Por Ana Gabriela Brito Melo Rocha, na Carta Capital.
Mais do que terror! Confesso sentir profunda tristeza em relação ao notado aumento avassalador da violência, em todas as suas formas, e à normalização desta no cotidiano nacional. Há algum tempo, tento compreender o processo de desumanização e satanização do diferente, que autoriza atos fundados no não reconhecimento do outro como pertencente à sociedade, atos que se destinam à eliminação do estranho, ainda que no plano do simbólico. Envolvida em estudos sobre comunicação não violenta, mediação e justiça restaurativa, impossível não enxergar o liame entre a perda da nossa capacidade de diálogo, de criação de pontes com os interlocutores, e a barbárie que nos ronda.
No texto “Doente de Brasil”, no qual nos brinda com sua sensibilidade e perspicácia costumeiras, a jornalista e escritora Eliane Brum invocou as reflexões de Rinaldo Voltolini, professor de psicanálise da Universidade de São Paulo, para quem “a guerra acontece quando a palavra, como mediadora, se extinguiu. Isso acontece entre duas pessoas, entre países. Sem a mediação da palavra, se passa diretamente ao ato violento”. A autora, de forma muito feliz, arrematou sua coluna concluindo que “precisamos recuperar a palavra como mediadora em todos os cantos onde houver gente. E fazer isso coletivamente, conjugando o nós, reamarrando os laços para fazer comunidade. O único jeito de lutar pelo comum é criando o comum – em comum”.

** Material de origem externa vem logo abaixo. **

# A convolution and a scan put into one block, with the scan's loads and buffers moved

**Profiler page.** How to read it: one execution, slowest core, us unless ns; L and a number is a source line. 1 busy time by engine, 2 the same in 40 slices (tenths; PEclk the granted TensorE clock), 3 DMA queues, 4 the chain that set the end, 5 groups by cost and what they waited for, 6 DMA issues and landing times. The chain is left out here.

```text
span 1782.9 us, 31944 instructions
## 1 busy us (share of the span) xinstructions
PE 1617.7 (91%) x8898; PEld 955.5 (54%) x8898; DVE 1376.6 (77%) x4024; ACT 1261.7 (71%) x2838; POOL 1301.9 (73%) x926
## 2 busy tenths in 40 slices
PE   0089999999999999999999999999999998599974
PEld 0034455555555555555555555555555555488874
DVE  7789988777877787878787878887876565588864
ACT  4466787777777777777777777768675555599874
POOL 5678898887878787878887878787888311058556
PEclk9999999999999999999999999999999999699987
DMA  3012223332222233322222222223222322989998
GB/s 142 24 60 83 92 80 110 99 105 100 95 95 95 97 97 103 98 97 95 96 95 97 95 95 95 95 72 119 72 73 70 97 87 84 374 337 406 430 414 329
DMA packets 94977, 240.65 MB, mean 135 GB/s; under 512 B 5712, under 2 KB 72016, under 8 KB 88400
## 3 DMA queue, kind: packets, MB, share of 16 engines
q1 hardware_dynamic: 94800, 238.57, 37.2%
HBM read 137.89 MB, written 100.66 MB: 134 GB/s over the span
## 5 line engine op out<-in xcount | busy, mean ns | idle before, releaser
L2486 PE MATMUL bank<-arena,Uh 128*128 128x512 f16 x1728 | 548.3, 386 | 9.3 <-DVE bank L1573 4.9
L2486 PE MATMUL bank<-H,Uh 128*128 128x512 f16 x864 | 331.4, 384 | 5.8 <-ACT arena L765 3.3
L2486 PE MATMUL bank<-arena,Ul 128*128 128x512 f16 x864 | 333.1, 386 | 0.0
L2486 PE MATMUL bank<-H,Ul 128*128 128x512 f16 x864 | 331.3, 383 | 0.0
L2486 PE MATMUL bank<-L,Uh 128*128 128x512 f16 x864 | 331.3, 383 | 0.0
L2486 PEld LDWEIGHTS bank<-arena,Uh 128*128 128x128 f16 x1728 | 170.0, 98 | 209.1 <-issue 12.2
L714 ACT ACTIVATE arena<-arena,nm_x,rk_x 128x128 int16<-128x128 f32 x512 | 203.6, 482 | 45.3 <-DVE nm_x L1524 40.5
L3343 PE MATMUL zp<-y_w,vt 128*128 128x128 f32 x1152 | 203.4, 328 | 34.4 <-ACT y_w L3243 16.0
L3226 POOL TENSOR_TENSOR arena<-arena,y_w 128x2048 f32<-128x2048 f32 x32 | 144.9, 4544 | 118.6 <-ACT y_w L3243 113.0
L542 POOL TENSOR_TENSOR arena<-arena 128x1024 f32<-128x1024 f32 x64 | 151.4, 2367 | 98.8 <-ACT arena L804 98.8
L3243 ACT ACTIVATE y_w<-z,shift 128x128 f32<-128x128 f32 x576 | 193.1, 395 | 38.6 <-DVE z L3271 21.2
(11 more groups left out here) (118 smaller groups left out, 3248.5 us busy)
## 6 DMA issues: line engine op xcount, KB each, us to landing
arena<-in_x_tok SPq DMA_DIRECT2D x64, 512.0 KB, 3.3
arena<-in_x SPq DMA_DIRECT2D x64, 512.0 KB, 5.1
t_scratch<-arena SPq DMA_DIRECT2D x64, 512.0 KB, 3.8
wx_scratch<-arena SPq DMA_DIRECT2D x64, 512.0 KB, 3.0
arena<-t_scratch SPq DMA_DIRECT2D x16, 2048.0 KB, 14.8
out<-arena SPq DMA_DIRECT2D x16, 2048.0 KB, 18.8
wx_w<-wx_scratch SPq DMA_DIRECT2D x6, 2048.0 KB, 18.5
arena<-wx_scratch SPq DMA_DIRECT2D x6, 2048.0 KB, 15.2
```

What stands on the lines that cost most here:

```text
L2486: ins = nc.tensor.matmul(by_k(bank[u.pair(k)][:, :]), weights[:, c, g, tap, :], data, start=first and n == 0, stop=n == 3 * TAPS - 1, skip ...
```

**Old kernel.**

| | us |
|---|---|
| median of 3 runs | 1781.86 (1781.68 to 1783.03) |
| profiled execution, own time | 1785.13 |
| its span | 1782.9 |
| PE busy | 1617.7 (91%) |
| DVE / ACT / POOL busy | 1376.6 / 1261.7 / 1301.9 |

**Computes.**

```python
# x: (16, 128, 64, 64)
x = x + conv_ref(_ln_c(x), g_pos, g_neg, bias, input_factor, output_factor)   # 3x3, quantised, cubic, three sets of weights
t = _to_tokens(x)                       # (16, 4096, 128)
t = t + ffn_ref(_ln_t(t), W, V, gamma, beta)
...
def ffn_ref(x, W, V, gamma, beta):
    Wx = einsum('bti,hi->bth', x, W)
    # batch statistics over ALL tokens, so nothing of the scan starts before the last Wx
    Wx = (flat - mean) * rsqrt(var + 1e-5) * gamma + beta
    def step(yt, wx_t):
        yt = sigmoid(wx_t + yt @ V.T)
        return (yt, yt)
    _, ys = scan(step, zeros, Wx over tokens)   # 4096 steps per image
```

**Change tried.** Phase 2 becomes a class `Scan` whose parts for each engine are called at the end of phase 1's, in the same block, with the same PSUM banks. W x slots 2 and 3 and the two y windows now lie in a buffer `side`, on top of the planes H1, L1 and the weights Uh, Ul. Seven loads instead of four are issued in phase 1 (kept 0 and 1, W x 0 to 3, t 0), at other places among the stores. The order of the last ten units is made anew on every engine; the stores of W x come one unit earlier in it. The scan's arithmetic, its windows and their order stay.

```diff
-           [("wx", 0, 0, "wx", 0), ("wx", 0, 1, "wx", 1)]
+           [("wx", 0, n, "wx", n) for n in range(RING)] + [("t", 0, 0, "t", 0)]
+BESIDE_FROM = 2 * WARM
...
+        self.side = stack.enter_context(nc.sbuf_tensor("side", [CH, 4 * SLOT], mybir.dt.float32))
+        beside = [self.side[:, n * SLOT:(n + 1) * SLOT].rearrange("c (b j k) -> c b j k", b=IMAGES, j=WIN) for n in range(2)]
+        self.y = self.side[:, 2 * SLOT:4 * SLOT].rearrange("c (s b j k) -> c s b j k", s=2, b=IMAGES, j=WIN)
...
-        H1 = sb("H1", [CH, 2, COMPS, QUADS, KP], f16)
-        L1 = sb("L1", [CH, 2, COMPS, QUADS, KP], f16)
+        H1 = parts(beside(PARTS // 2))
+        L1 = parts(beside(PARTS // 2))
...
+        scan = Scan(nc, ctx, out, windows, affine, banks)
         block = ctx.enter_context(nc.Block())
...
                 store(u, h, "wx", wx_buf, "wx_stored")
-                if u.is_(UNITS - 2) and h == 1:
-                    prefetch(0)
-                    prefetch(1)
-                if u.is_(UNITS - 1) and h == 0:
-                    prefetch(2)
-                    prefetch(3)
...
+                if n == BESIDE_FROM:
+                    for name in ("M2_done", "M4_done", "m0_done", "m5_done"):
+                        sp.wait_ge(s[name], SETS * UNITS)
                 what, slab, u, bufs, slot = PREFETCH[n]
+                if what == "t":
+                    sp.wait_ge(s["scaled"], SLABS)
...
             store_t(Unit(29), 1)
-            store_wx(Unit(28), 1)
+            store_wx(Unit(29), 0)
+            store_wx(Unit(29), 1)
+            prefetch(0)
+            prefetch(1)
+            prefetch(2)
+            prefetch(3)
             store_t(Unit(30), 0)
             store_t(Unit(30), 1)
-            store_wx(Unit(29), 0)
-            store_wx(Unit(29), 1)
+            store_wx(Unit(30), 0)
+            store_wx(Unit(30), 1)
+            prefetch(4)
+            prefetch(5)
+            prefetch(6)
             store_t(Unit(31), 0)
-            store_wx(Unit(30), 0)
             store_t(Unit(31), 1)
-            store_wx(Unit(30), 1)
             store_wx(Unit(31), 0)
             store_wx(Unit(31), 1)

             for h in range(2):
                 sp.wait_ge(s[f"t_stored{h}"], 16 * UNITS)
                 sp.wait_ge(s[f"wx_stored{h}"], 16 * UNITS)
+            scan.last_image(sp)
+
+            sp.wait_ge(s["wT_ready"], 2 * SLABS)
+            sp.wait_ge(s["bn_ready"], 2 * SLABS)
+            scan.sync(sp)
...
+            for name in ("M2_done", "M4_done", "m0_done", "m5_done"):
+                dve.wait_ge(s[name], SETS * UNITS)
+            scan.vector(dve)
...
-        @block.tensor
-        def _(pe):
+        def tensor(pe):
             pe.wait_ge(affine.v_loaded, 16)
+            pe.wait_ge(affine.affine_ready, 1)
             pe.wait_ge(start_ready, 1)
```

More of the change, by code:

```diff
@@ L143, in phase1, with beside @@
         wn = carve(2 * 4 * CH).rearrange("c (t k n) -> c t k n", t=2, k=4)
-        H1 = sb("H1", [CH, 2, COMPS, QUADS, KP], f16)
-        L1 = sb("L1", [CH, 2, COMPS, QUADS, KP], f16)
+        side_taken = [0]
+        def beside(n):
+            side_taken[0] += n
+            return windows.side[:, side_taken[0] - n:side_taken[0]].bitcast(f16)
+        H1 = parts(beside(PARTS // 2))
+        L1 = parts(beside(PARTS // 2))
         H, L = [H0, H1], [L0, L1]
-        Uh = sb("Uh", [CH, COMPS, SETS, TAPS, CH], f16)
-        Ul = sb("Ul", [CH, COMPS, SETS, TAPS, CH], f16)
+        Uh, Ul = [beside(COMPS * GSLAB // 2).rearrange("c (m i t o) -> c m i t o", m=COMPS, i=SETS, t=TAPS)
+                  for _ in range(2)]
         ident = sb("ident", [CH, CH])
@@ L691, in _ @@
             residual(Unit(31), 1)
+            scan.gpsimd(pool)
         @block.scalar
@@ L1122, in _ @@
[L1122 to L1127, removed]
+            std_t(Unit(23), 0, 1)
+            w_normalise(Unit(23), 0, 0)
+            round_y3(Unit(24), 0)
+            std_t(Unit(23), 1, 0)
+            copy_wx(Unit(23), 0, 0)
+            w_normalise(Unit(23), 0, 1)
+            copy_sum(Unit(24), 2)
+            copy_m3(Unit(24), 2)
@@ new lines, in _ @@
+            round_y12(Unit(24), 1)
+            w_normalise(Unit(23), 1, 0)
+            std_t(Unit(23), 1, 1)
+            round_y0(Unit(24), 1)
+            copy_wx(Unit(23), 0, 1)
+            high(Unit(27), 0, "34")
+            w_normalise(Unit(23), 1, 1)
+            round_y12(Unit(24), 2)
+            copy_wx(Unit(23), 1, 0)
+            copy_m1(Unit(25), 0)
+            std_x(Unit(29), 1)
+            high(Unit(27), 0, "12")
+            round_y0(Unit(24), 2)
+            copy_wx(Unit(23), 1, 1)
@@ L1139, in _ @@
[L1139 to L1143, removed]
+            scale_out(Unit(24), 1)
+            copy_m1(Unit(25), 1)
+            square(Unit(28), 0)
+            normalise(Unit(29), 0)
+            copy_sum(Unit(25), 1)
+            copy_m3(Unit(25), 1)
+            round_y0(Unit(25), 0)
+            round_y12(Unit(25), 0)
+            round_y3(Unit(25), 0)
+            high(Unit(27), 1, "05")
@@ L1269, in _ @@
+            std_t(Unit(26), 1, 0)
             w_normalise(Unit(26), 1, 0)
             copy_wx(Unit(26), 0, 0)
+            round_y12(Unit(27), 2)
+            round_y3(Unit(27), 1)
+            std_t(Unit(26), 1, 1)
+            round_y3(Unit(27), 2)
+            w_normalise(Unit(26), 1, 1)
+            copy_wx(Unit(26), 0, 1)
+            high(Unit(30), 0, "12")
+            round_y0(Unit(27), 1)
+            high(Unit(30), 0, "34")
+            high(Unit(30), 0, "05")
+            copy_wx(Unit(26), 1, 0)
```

Logo, sendo a palavra, isto é, o diálogo, transformador por excelência, o insumo principal das ligaduras que precisamos até mesmo para entender o que nos une como comunidade e como nação, importa refletir sobre a forma de nos comunicar e, evidentemente, de nos relacionar, uma vez que não há relacionamento que não envolva comunicação.

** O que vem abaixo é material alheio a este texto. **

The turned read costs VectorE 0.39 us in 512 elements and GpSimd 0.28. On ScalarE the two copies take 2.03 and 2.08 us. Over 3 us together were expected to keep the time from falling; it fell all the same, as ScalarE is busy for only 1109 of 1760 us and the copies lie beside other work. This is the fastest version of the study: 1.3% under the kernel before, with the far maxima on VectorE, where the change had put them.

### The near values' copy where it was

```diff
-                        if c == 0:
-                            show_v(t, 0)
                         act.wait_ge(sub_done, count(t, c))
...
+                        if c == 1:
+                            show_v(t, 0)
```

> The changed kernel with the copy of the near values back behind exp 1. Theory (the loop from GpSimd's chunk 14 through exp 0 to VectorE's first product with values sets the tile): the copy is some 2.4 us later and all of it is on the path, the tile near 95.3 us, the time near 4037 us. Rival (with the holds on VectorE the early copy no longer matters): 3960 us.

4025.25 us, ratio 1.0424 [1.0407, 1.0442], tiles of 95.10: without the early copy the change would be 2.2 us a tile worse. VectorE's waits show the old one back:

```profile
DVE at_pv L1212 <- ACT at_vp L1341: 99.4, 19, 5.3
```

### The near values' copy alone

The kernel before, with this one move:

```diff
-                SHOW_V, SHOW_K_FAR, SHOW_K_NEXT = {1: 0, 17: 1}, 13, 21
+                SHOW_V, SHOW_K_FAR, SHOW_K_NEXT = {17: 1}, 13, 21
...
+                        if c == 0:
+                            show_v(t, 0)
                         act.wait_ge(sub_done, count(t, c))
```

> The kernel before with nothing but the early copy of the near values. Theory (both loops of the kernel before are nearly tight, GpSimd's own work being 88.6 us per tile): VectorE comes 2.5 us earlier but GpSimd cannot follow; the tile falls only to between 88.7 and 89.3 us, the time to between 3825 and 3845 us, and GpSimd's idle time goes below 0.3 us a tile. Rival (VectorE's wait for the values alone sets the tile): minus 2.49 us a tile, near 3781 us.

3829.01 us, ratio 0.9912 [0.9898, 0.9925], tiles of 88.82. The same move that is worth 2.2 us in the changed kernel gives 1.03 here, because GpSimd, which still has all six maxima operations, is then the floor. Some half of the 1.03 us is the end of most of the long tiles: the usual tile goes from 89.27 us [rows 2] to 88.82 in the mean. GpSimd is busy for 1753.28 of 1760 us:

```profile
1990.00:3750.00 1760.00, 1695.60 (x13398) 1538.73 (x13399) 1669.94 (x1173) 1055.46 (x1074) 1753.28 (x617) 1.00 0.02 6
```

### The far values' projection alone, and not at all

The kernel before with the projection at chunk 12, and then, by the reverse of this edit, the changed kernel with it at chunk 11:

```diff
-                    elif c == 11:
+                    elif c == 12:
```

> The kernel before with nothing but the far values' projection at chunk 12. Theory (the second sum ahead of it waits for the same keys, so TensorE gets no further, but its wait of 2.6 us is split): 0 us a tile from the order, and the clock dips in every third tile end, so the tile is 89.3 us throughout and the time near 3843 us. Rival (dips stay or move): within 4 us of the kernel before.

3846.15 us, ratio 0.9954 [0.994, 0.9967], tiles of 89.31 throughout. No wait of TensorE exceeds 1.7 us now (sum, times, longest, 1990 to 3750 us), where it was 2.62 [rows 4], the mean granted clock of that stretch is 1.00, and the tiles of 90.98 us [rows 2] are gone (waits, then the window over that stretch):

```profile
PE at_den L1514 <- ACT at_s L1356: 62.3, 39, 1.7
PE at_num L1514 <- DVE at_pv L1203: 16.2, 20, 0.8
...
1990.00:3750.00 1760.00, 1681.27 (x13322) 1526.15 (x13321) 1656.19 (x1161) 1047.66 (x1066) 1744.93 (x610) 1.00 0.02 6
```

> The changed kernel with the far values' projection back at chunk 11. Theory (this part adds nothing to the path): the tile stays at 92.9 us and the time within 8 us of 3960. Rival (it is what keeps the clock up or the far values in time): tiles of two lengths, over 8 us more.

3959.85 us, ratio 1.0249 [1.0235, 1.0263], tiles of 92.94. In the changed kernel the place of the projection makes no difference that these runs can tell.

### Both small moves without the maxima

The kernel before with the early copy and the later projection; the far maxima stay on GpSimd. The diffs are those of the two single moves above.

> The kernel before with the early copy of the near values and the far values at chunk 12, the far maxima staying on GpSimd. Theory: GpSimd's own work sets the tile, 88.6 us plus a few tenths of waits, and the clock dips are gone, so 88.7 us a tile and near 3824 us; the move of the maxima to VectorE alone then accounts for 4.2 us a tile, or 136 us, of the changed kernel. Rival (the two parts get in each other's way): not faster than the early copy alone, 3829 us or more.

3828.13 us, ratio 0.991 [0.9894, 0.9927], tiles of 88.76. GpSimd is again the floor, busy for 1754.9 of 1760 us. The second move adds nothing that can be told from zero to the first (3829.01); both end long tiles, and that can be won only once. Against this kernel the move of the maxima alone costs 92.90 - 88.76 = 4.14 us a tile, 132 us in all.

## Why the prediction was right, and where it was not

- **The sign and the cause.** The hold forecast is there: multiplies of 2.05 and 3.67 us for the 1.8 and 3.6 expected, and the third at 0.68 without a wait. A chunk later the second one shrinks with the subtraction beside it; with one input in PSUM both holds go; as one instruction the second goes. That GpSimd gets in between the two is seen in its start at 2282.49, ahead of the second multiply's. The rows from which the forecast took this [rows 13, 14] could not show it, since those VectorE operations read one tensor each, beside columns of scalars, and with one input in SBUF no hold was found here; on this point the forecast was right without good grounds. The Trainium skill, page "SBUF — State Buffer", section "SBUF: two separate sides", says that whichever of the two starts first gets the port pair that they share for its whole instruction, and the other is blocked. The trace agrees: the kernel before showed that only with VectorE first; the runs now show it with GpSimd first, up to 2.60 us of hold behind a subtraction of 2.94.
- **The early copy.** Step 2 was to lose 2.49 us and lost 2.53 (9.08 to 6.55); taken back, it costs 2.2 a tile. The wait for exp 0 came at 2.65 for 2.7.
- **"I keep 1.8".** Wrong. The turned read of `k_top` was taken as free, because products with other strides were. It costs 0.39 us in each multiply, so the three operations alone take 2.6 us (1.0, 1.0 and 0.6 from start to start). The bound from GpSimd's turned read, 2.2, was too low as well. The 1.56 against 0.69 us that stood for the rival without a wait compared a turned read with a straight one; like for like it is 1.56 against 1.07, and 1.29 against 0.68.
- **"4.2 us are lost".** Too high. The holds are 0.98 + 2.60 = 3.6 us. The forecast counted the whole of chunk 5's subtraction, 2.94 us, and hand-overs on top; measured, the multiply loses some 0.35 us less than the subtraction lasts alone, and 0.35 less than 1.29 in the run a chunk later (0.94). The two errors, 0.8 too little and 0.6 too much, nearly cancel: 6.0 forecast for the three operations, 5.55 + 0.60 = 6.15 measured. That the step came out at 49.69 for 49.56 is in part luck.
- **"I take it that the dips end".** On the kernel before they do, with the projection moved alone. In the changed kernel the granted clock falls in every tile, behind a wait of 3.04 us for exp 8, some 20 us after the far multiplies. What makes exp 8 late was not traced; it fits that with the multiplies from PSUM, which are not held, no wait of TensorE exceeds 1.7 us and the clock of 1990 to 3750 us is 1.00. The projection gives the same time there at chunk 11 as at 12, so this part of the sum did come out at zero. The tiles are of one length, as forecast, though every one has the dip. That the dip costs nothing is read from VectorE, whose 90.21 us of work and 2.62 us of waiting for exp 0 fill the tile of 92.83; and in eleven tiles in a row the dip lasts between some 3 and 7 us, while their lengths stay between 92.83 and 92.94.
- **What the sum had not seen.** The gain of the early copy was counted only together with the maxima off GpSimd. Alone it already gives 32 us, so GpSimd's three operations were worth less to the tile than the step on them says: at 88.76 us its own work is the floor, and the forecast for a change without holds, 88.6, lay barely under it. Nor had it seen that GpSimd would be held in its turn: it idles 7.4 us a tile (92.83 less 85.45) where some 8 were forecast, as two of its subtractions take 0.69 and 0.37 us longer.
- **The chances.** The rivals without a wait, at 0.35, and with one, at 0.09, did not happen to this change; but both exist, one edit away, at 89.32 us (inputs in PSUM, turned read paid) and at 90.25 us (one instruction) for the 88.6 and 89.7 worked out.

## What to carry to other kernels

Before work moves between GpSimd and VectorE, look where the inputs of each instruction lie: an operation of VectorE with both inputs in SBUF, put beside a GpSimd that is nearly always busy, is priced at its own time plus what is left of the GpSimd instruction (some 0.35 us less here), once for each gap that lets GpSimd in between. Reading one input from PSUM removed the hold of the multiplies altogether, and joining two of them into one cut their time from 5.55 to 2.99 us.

Ao continuarmos assim, tempos ainda mais penosos se anunciam.
A esquizofrenia da modernidade implica a possibilidade quase infinita de conexão. Não obstante, estamos cada vez mais distantes, apáticos, fechados em nossas bolhas e adeptos dos monólogos virtuais. Apesar da celeridade e da tecnologia, não há tempo para presença efetiva ou espaço para o outro.
Uma situação recente foi pródiga em fornecer significativos elementos indicadores das dimensões da nossa miserabilidade. Em julho de 2019, a rede social Instagram ocultou a visualização de likes ou curtidas, em razão da competição por cliques. O fato se tornou objeto de polêmica. Muito foi dito sobre o acerto ou o desacerto da medida, com direito a, inclusive, atribuí-la à chamada “ditadura do politicamente correto” – como se o status quo não se impusesse, cotidianamente, de modo arbitrário.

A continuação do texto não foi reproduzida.